The Black Swan of the COVID-19 Pandemic

The spread of Covid-19 has had debilitating effects on our society prompting the government to take drastic action, from school closures to a complete governmental lockdown, in order to ensure that the NHS does not become overwhelmed; however, in the midst of all the chaos, a very important question emerges. Will this pandemic be the catalyst needed for digital health care to take a more central role in how health care is delivered across the NHS? Looking back to when the spread of the virus began, Ping An Good Doctor, a healthcare services platform in China, saw a 900% increase in new users from December 2019 to January 2020 with many other similar platforms also seeing significant rises in numbers.
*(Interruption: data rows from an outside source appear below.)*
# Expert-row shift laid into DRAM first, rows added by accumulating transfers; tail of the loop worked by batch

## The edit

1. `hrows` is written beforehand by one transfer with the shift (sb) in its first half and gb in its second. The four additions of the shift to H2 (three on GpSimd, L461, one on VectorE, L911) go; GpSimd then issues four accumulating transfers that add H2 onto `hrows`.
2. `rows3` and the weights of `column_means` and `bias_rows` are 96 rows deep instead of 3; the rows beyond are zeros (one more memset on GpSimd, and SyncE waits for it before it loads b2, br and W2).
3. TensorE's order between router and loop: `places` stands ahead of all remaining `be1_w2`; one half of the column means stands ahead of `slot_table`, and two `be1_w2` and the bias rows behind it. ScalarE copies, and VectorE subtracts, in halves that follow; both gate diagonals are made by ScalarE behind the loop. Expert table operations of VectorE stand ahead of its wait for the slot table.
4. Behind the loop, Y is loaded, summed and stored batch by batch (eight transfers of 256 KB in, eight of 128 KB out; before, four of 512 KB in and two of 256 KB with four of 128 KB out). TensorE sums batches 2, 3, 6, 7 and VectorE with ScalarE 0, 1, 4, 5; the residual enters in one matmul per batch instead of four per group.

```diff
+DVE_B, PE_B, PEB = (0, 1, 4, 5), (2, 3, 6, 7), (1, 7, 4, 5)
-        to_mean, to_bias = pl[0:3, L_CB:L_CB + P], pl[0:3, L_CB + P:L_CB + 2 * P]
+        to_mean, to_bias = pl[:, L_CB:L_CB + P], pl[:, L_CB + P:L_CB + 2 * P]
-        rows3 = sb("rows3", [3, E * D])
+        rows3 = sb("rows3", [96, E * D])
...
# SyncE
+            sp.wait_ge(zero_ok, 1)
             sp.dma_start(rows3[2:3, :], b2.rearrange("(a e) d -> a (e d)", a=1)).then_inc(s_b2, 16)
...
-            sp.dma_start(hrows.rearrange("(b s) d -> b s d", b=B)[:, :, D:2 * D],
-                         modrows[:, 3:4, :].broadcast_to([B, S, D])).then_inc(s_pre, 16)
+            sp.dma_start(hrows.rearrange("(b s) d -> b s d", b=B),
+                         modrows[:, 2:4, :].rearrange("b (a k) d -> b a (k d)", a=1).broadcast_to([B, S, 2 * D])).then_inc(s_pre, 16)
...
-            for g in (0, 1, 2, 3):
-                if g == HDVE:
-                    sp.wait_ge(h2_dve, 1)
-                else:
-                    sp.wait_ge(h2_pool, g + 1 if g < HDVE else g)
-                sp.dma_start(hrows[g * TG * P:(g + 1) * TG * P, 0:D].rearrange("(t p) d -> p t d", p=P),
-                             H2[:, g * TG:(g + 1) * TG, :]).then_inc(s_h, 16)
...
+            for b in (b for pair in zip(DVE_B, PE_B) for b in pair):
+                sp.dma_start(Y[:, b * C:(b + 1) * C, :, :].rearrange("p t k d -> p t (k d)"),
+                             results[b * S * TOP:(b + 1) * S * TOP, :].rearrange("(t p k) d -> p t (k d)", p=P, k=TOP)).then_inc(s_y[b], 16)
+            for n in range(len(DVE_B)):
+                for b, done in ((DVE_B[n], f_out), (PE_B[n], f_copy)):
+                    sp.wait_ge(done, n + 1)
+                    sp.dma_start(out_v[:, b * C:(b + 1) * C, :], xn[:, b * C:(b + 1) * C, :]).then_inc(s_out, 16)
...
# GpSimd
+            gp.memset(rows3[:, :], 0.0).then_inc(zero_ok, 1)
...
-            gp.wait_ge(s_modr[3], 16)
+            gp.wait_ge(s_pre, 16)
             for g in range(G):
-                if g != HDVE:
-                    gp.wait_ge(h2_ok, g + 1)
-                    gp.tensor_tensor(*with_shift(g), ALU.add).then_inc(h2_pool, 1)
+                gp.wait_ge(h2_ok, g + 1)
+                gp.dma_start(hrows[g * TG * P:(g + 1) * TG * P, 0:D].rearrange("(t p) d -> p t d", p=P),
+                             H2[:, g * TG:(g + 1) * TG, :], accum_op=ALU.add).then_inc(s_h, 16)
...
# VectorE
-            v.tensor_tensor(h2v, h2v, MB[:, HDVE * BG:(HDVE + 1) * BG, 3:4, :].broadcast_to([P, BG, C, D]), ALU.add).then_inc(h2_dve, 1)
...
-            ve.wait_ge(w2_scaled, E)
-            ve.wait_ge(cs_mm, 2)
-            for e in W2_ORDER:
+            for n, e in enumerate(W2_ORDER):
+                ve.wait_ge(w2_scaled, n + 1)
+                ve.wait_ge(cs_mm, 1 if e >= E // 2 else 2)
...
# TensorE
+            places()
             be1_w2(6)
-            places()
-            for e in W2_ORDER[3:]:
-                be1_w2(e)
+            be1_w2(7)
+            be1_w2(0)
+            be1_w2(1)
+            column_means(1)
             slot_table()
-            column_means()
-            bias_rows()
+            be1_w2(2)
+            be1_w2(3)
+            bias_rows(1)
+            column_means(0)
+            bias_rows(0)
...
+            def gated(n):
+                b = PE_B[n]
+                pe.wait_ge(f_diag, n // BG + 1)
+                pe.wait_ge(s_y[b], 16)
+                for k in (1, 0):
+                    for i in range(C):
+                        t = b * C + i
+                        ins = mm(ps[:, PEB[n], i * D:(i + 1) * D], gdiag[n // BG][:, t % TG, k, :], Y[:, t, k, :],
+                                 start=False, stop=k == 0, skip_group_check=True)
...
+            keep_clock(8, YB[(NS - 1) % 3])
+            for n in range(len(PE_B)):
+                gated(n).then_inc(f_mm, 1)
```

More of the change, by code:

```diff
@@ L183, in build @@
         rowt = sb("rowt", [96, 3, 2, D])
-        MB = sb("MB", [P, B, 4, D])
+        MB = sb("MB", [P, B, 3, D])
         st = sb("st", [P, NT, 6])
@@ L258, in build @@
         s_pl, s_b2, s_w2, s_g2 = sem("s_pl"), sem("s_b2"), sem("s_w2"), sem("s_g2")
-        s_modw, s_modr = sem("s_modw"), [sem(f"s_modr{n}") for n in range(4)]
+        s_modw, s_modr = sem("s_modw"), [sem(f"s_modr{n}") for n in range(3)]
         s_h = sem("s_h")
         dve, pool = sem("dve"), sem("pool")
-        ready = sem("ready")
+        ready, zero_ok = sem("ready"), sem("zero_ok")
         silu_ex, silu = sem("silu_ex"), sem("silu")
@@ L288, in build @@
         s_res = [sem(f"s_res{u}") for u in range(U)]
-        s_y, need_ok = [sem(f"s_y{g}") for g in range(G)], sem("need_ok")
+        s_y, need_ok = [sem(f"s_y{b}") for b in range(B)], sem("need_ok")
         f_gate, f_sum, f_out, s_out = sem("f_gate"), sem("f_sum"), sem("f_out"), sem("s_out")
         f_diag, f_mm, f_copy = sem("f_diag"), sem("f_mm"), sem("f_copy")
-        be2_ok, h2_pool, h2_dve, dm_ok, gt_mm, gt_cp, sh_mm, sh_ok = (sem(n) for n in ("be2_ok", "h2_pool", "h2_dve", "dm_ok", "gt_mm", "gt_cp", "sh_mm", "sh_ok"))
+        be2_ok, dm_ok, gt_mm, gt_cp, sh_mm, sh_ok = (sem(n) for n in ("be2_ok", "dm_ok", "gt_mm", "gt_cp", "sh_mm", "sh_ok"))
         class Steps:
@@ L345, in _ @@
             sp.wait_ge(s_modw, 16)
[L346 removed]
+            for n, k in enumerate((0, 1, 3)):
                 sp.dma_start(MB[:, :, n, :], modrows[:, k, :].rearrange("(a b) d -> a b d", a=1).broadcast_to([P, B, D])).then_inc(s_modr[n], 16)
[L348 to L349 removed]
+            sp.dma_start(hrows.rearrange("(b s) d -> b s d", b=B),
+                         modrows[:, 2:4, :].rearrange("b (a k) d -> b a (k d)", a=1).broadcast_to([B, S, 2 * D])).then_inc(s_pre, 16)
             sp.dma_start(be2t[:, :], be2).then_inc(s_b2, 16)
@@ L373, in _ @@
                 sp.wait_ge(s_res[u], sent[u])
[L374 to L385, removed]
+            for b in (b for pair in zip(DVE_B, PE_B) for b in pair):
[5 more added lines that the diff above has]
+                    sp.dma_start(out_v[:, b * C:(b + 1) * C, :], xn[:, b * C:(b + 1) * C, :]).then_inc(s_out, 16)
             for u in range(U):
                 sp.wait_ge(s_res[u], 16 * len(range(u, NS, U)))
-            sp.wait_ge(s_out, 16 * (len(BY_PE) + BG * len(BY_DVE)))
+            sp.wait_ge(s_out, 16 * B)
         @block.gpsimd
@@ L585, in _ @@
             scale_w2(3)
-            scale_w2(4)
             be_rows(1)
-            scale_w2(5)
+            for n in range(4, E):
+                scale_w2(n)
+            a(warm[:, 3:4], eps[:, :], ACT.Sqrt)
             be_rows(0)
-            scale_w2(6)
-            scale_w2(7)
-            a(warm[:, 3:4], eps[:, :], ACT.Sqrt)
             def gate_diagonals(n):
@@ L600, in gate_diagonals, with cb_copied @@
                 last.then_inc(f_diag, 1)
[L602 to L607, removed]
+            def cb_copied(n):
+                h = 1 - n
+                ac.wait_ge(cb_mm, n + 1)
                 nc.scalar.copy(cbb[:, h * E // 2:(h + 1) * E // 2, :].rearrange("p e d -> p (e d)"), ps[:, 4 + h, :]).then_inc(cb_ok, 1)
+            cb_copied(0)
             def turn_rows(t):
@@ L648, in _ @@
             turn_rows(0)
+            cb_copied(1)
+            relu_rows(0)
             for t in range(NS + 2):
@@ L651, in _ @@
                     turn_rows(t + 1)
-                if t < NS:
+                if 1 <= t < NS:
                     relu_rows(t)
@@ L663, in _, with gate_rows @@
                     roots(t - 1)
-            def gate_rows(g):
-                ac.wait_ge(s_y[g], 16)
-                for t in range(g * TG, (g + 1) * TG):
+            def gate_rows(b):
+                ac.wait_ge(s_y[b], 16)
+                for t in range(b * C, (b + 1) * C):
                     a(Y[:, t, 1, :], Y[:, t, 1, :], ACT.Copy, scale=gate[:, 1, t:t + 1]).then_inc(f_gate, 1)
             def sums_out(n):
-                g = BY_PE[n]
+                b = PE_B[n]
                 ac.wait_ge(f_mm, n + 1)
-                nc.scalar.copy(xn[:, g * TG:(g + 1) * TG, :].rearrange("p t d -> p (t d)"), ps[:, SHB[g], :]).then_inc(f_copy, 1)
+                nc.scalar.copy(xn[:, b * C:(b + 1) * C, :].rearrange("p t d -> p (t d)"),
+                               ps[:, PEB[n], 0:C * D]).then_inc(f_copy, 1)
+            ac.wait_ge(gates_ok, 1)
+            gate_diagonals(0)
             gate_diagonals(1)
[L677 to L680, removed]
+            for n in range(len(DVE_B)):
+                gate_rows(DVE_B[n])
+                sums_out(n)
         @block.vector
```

If we bring these numbers closer to home, Now Healthcare, a Manchester-based biotech start- up and creator of the Now Patient mobile application, has seen a 500% increase in the usage of the Now Patient app since the start of the pandemic in the United Kingdom. Now Patient offers an NHS- approved online pharmacy and according to founder Lee Dentith the 500% increase in usage is due to “new and returning patients – mainly over the ages of 60 – who need regular medication and want an easier solution which saves time and ultimately their healthcare, rather than queuing up in a pharmacy that’s potentially full of germs.”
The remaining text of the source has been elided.